Write out the records again, exactly. Nothing may be dropped.

----- EXTRACTED MATERIAL

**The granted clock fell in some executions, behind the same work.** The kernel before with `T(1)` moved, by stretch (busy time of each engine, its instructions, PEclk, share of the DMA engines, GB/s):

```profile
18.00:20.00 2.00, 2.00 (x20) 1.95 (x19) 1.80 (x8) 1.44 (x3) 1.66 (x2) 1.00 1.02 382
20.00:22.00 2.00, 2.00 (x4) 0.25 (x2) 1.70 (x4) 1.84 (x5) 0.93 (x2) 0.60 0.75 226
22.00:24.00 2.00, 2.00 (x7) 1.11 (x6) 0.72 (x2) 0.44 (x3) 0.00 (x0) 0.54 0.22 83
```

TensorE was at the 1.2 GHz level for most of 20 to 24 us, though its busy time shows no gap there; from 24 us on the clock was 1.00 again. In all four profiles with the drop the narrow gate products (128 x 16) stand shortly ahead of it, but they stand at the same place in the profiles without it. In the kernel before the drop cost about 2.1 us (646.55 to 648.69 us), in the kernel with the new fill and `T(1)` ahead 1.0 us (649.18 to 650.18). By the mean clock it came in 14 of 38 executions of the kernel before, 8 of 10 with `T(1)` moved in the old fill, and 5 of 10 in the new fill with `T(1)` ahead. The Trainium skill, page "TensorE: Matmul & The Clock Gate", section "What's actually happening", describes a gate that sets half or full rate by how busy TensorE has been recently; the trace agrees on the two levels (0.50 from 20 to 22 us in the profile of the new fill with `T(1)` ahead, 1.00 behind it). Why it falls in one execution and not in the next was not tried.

----------

ANSWER BOX ▸
**The granted clock fell in some executions, behind the same work.** The kernel before with `T(1)` moved, by stretch (busy time of each engine, its instructions, PEclk, share of the DMA engines, GB/s):

```profile
18.00:20.00 2.00, 2.00 (x20) 1.95 (x19) 1.80 (x8) 1.44 (x3) 1.66 (x2) 1.00 1.02 382
20.00:22.00 2.00, 2.00 (x4) 0.25 (x2) 1.70 (x4) 1.84 (x5) 0.93 (x2) 0.60 0.75 226
22.00:24.00 2.00, 2.00 (x7) 1.11 (x6) 0.72 (x2) 0.44 (x3) 0.00 (x0) 0.54 0.22 83
```

TensorE was at the 1.2 GHz level for most of 20 to 24 us, though its busy time shows no gap there; from 24 us on the clock was 1.00 again. In all four profiles with the drop the narrow gate products (128 x 16) stand shortly ahead of it, but they stand at the same place in the profiles without it. In the kernel before the drop cost about 2.1 us (646.55 to 648.69 us), in the kernel with the new fill and `T(1)` ahead 1.0 us (649.18 to 650.18). By the mean clock it came in 14 of 38 executions of the kernel before, 8 of 10 with `T(1)` moved in the old fill, and 5 of 10 in the new fill with `T(1)` ahead. The Trainium skill, page "TensorE: Matmul & The Clock Gate", section "What's actually happening", describes a gate that sets half or full rate by how busy TensorE has been recently; the trace agrees on the two levels (0.50 from 20 to 22 us in the profile of the new fill with `T(1)` ahead, 1.00 behind it). Why it falls in one execution and not in the next was not tried.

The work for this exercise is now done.